[weglot_switcher]

Médico-poeta português em destaque no “The Guardian”: “Como os poemas, cada paciente é único”

O médico acredita que a poesia tem a capacidade única de ajudar os estudantes a ligarem-se holisticamente com os seus pacientes, para não os verem apenas como um problema médico que precisa de ser tratado.
17 Fevereiro 2024, 15h12

João Luís Barreto Guimarães, médico e escritor de poesia, está hoje em destaque no jornal britânico “The Guardian”.

O vencedor do Prémio Pessoa 2022, é médico de cirurgia reconstrutiva no Centro Hospitalar de Vila Nova de Gaia/Espinho, sendo autor de mais de 10 livros, publicados em várias línguas.

O médico foi o responsável por criar a cadeira de Introdução à Poesia no plano de Mestrado Integrado em Medicina do Instituto de Ciências Biomédicas Abel Salazar (ICBAS) da Universidade do Porto.

“Hoje em dia, os médicos não têm tempo para parar e pensar, e tudo é rapidamente reduzido à técnica e à mecânica. O que eu tento mostrar aos estudantes é que, assim como os poemas, cada um dos seus pacientes é único”, disse o médico ao jornal. Quando não está a operar, gosta de estar sentado na secretária da sua casa a escrever os seus poemas.

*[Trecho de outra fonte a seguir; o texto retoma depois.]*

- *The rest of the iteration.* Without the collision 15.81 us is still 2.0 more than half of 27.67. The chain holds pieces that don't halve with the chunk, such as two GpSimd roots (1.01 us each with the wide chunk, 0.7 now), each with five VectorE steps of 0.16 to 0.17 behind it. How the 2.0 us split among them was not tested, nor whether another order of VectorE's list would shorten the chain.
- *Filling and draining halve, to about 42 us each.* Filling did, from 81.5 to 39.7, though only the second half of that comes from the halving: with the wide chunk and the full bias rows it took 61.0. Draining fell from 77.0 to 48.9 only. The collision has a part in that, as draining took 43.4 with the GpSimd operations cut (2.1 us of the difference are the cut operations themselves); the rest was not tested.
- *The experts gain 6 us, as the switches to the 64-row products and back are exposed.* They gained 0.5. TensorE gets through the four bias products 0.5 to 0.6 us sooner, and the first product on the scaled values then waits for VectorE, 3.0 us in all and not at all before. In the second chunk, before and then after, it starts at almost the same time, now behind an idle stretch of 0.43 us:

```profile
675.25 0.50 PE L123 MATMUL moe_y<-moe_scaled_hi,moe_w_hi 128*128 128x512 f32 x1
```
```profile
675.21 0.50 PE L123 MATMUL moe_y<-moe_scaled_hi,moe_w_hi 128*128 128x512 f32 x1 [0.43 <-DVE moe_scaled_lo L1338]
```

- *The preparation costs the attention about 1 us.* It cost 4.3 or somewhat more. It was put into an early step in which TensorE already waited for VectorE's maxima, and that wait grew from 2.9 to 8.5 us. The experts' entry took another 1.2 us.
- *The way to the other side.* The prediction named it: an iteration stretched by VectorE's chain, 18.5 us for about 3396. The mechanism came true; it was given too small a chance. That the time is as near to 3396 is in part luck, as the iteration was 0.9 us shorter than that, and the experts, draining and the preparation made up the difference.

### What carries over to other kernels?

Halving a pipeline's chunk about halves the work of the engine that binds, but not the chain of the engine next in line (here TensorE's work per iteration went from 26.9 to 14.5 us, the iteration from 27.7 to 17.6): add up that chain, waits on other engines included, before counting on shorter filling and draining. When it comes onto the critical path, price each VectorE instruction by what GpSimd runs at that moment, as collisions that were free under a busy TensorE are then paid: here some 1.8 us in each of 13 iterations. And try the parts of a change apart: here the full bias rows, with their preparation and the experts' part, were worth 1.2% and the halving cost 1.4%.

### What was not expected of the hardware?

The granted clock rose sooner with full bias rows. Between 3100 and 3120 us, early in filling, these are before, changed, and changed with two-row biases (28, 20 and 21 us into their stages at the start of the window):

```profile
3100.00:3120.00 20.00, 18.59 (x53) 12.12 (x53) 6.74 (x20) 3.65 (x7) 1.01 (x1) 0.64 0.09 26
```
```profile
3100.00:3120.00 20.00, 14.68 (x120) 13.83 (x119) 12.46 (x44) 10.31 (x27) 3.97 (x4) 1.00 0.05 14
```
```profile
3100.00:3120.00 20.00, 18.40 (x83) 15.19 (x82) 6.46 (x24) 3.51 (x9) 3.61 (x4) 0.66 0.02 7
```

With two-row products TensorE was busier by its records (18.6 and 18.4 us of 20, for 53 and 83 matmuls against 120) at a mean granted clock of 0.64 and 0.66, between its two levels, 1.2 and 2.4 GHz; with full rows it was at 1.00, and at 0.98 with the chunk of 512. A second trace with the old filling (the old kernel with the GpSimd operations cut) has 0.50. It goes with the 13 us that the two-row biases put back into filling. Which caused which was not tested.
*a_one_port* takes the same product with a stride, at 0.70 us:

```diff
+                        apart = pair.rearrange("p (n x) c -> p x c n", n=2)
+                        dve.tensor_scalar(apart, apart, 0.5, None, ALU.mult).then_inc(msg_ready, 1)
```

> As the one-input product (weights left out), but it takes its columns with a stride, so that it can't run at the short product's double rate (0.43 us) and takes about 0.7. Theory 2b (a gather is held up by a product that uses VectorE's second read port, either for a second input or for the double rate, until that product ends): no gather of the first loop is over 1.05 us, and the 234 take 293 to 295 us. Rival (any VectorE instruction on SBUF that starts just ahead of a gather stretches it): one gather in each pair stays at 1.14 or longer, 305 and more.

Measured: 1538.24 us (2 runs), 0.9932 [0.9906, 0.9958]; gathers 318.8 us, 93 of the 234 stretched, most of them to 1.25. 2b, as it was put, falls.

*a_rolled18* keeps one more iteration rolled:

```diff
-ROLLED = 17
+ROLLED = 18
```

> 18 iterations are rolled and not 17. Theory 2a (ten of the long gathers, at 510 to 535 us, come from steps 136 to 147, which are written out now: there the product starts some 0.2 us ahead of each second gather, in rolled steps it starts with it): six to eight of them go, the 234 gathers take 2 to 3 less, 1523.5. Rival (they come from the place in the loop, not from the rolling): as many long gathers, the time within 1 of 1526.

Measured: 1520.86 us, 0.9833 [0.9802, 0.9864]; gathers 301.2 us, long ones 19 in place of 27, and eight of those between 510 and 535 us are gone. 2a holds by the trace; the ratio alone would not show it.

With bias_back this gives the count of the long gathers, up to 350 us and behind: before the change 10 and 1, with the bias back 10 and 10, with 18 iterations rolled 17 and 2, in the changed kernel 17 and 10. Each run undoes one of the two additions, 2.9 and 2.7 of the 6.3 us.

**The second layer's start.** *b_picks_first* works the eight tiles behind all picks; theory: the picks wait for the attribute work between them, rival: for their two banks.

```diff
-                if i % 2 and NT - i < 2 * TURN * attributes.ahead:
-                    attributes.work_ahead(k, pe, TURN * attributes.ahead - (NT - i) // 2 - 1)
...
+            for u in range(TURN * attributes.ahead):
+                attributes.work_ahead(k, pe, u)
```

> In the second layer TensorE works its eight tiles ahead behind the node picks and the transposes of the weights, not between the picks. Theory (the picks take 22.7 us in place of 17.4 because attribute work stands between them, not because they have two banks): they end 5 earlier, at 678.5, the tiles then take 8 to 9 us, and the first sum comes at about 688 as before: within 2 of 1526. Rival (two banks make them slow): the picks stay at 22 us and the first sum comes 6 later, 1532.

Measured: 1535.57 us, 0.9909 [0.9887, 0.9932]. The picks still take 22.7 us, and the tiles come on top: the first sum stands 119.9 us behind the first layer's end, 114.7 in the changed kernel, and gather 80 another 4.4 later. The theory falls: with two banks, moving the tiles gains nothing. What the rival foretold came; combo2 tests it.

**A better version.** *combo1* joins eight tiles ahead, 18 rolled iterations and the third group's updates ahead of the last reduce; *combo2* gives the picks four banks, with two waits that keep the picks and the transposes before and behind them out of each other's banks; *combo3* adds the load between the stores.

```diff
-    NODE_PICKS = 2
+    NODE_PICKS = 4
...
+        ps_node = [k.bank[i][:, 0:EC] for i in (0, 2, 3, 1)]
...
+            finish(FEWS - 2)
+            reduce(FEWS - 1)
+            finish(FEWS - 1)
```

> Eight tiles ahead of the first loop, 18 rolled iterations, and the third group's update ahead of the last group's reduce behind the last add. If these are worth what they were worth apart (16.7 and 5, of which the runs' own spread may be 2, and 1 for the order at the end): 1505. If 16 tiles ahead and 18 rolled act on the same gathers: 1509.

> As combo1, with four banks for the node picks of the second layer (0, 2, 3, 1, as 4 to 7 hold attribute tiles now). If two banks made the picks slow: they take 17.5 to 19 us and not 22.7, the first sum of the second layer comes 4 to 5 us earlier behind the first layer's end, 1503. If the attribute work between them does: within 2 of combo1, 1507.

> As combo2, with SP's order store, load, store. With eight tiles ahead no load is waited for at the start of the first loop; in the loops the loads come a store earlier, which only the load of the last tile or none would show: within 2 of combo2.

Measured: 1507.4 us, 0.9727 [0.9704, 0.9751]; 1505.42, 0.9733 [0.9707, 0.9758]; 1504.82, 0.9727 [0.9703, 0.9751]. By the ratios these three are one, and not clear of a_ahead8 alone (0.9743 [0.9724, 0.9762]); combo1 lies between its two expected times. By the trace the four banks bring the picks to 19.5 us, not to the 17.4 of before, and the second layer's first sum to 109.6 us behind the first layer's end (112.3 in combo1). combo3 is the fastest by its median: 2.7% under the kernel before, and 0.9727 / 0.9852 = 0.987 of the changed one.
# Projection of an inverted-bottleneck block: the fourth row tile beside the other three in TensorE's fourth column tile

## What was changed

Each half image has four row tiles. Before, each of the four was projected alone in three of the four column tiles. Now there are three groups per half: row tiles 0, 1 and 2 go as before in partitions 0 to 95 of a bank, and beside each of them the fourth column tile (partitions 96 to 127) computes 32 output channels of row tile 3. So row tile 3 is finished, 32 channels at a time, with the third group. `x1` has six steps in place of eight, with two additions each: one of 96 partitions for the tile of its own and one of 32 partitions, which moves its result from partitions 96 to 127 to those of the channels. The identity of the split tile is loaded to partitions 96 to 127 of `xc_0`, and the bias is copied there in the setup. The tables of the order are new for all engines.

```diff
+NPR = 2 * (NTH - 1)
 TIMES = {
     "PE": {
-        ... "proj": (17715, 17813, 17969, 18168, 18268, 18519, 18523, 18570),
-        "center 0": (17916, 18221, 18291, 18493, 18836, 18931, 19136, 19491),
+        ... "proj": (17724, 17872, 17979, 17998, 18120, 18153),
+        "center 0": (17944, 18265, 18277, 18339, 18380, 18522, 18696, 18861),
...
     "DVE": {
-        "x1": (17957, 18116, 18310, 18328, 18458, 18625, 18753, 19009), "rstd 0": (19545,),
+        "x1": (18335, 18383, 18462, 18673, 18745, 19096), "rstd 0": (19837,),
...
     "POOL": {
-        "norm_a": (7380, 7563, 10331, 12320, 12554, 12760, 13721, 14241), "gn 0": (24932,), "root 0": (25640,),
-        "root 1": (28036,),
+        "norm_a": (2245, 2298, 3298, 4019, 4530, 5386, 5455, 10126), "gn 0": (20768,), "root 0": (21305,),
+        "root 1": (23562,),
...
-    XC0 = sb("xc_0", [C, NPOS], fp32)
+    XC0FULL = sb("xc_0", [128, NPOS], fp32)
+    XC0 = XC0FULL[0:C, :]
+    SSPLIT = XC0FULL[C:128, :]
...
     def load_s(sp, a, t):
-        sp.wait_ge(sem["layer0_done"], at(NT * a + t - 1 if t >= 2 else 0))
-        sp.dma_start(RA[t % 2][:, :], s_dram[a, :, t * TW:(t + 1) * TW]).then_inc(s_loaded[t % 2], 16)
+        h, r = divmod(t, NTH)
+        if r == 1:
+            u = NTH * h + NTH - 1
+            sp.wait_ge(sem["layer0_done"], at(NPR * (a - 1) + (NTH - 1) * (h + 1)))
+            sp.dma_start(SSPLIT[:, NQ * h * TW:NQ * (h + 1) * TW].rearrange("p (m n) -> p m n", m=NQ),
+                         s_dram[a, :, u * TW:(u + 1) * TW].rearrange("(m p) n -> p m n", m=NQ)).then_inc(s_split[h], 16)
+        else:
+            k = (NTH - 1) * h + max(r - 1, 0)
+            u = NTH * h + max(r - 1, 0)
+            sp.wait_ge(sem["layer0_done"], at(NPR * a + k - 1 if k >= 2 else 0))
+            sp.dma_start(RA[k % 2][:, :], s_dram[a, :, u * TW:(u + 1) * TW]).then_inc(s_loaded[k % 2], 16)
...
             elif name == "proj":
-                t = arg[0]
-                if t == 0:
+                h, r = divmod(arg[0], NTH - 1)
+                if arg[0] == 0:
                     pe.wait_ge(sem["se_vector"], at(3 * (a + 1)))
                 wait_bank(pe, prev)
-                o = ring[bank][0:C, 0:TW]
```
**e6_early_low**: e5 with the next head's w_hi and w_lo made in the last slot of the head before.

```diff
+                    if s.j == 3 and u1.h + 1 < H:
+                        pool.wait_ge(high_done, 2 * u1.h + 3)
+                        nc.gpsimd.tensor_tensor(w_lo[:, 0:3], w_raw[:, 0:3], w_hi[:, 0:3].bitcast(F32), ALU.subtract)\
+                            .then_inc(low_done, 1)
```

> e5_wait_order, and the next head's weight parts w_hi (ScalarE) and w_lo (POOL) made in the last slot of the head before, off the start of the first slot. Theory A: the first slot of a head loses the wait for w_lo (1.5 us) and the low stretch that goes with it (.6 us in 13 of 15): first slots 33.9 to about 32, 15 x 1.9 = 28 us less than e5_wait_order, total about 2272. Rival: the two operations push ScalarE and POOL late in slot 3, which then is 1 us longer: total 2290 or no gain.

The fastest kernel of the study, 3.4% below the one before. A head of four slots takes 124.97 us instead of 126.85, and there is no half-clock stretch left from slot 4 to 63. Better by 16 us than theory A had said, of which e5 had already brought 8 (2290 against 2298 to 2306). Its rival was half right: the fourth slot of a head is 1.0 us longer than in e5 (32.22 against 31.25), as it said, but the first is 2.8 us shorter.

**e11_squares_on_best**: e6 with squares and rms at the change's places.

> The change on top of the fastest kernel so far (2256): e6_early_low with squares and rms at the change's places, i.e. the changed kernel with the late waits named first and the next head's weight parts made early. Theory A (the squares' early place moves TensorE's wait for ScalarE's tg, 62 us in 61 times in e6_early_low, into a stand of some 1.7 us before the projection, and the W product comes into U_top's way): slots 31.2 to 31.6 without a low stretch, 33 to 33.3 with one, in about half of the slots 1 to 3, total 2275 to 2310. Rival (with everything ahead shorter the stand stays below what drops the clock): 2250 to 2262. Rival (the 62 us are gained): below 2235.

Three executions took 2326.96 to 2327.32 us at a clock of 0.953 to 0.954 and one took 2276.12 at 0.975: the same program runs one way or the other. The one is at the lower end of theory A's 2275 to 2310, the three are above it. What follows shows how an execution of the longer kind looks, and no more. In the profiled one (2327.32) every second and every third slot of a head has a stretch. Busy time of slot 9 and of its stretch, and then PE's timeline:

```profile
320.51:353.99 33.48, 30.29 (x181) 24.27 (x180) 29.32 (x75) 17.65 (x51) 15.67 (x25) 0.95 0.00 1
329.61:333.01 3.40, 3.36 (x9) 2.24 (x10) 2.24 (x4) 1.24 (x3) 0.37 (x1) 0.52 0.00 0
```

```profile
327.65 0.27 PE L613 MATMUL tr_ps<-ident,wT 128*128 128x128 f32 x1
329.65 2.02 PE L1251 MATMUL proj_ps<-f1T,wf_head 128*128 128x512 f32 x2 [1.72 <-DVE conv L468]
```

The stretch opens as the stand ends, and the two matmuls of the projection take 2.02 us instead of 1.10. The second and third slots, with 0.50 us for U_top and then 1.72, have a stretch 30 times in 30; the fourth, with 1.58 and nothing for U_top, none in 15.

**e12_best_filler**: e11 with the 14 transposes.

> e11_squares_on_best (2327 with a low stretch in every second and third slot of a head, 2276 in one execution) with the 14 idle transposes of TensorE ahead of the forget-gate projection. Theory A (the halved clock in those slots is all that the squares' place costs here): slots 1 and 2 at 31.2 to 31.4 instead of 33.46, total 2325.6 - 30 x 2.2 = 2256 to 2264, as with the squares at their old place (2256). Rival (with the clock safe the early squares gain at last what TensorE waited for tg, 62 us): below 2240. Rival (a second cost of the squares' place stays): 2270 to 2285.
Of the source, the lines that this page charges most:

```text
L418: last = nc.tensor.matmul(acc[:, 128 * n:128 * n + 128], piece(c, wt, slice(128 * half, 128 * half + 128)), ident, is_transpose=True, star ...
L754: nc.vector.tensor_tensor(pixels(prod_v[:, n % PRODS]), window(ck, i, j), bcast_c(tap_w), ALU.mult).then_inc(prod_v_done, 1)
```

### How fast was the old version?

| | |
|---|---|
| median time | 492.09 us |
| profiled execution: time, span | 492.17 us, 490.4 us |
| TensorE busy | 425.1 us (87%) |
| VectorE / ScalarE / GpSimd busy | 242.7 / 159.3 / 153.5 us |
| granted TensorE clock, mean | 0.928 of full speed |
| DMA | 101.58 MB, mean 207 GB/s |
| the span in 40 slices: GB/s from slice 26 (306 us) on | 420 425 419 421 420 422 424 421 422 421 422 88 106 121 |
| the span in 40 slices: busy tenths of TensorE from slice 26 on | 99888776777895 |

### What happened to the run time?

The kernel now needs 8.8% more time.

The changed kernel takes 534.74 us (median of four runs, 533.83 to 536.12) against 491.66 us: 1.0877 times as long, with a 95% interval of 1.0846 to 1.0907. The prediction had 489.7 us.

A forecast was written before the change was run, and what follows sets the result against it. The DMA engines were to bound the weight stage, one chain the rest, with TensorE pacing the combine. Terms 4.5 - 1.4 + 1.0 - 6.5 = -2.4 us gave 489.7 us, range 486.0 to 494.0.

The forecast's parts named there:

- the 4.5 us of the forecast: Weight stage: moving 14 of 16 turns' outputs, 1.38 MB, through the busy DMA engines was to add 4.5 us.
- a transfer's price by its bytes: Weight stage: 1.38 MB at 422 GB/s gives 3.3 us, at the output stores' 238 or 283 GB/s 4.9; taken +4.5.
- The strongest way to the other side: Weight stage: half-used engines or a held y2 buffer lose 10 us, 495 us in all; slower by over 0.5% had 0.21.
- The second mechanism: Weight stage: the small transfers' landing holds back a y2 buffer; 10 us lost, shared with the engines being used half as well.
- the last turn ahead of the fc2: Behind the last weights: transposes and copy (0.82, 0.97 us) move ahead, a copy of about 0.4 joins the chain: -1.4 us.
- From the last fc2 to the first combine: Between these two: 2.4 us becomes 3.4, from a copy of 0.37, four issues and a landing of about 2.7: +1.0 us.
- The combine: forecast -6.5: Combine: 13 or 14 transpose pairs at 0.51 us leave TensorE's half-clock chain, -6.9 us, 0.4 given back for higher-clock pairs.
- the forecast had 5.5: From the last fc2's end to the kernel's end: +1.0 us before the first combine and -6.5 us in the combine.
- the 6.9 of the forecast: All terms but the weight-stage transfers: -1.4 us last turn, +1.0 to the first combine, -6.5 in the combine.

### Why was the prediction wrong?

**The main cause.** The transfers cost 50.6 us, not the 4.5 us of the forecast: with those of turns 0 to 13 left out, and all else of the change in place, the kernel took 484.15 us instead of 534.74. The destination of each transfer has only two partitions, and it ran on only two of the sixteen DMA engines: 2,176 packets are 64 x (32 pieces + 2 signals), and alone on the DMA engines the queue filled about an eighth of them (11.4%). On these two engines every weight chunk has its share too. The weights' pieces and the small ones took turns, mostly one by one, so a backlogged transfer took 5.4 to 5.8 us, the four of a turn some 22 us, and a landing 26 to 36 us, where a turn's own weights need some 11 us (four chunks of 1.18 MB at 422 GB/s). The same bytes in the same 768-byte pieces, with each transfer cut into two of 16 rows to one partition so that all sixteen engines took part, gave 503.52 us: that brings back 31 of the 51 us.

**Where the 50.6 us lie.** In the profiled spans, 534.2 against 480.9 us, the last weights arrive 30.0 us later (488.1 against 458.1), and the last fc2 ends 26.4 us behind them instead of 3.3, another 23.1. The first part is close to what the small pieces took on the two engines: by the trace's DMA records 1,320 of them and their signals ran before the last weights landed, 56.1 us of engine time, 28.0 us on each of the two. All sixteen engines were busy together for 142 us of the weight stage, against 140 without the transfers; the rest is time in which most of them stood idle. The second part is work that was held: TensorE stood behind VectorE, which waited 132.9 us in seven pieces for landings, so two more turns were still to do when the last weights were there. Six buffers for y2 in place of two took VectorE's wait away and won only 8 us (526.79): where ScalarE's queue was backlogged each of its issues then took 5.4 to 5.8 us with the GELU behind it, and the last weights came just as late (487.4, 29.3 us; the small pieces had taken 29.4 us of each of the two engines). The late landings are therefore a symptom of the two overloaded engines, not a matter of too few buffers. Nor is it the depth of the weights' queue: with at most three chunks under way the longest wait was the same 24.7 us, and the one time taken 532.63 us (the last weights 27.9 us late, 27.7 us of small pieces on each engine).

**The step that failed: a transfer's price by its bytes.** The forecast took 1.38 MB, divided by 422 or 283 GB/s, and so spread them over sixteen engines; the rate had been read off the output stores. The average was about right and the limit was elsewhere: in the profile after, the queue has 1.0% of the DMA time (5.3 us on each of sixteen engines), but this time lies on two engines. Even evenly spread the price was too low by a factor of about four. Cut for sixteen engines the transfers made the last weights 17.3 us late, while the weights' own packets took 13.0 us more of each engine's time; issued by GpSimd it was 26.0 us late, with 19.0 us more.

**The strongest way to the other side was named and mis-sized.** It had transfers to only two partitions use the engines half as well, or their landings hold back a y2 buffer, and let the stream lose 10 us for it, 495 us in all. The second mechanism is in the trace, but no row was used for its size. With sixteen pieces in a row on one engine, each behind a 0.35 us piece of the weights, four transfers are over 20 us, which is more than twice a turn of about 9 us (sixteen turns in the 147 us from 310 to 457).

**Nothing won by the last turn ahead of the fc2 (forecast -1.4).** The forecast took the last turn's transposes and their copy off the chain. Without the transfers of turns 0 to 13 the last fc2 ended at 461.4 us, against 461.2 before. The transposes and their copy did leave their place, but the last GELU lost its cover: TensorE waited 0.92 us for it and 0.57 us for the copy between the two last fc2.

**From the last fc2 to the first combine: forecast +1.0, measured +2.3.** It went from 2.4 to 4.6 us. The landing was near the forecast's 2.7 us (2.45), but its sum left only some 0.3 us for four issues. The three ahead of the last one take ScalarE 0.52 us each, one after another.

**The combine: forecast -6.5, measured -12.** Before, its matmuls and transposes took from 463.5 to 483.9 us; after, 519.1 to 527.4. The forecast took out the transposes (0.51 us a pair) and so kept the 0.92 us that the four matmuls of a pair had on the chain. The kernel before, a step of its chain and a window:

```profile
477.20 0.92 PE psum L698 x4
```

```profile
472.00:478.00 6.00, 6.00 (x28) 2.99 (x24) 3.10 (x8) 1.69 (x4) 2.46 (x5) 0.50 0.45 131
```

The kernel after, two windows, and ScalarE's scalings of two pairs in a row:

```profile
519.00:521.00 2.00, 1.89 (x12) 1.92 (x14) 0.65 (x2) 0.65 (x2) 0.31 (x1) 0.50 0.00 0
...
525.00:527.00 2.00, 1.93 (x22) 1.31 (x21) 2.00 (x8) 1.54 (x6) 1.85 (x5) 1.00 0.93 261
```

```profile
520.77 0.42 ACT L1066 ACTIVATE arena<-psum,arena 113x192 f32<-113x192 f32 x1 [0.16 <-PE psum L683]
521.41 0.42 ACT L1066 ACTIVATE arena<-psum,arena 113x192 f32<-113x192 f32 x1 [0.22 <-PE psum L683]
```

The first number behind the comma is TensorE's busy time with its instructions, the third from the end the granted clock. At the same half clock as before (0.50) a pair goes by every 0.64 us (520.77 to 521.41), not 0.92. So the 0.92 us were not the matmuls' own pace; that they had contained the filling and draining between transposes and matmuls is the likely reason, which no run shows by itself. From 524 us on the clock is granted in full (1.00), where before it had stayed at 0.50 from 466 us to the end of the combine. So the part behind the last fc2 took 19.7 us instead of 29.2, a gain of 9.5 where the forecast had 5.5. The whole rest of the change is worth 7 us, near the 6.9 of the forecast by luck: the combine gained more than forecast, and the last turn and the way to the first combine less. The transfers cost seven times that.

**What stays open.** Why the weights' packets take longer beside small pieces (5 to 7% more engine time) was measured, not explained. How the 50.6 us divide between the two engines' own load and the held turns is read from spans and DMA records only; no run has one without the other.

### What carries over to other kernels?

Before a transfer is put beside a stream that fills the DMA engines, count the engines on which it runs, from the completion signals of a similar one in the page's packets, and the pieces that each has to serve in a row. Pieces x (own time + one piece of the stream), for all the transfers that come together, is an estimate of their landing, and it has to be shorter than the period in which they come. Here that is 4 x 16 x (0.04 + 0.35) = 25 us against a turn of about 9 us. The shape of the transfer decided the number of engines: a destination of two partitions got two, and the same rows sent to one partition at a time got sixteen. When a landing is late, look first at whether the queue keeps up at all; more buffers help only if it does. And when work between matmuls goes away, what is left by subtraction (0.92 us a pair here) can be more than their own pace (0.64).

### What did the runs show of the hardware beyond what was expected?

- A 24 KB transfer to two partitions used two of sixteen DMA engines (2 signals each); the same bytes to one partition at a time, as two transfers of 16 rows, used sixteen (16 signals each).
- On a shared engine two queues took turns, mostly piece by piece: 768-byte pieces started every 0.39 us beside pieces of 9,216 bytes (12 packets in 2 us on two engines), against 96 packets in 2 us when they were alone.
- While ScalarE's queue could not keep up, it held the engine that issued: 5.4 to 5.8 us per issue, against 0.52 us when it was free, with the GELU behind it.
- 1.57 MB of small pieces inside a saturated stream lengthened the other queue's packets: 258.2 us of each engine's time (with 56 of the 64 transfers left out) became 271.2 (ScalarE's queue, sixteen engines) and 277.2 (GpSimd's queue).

O médico acredita que a poesia tem a capacidade única de ajudar os estudantes a ligarem-se holisticamente com os seus futuros pacientes, para não os verem apenas como um problema médico que precisa de ser tratado.

“Por isso, faço com que olhem para os poemas que falam de empatia, compaixão, solidariedade e outros valores humanos que os médicos deveriam mostrar quando estão à frente de um paciente”, conta.

A sua cadeira inclui vários poetas-médicos, como o cirurgião português Júlio Dinis; o pediatra norte-americano William Carlos Williams; o patologista alemão Gottfried Benn; o imunologista checo Miroslav Holub.

O médico já recebeu convites para lecionar noutras universidades médicas em Portugal. Lá fora, a universidade Pompeu Fabra em Barcelona introduziu recentemente um curso de literatura no segundo ano do curso de medicina.

Numa das aulas a que o jornal assistiu, o médico cita o seu próprio poema História Clínica, que fala de uma mulher que sofre uma dupla mastectomia, mas que também aborda anos de violência doméstica por parte do marido, fazendo um jogo de palavras com medalha: tanto pode referir-se aos seios da paciente como às marcas da violência doméstica. No fim, como consequência da mastectomia, o marido deixa-a. Mas “está enfim livre de perigo”: bem de saúde e com o agressor já longe.

O cheiro do corredor
O
corredor de hospital onde se aguarda a noticia é
escuro
e abafado. As cadeiras de plástico (polidas e
pacientes) aceitam familiares com
um único objectivo: «positivo
ou negativo?» O medo
bebe um cigarro
(fuma o terceiro café)
julgando furtar-se ao cheiro que habita
o corredor –
um cheiro iniludível que invade a memória
acerbando a angústia que antecede
o veredicto: «negativo
ou positivo?» As mãos
tecem litanias
algemadas a um terço (a esperança é o nervo
quando a crença é o músculo) e o
cheiro do corredor fica colado à resposta que
chega pelo fim do dia
devolvendo ordem ao mundo: «Negativo.»
«Negativo?»
«É negativo.»
de Nómada (2018).

Cortejo fúnebre
Quando o carro fúnebre passou a morrer
frente ao Café
enterrei a atenção num jornal receando conhecer
aquele nome ao comprido no seu
último passeio pela vila. Os mais velhos
no Café
ousaram até à vidraça comentando
circunstâncias sobre a vida que o
morto tinha. O
sino da torre da igreja soava
tão alto lá fora
os acordes pareciam flechas
alvejando o salão. A
morte não é tudo
na vida pelo que no instante seguinte
todo o povo dispersou e os mais velhos
no Café
voltaram ao dominó
cotejando entre si a última ida ao médico
o mais recente sinal ou
sintoma de doença.
Espreitei a rua para ver se a
morte já ia longe
ainda sentia o sino a latejar na cabeça
dessa vez
(tive a certeza)
tentou ver se levava alguma
coisa de mim.
de Rés-do-Chão (2003)

Copyright © Jornal Económico. Todos os direitos reservados.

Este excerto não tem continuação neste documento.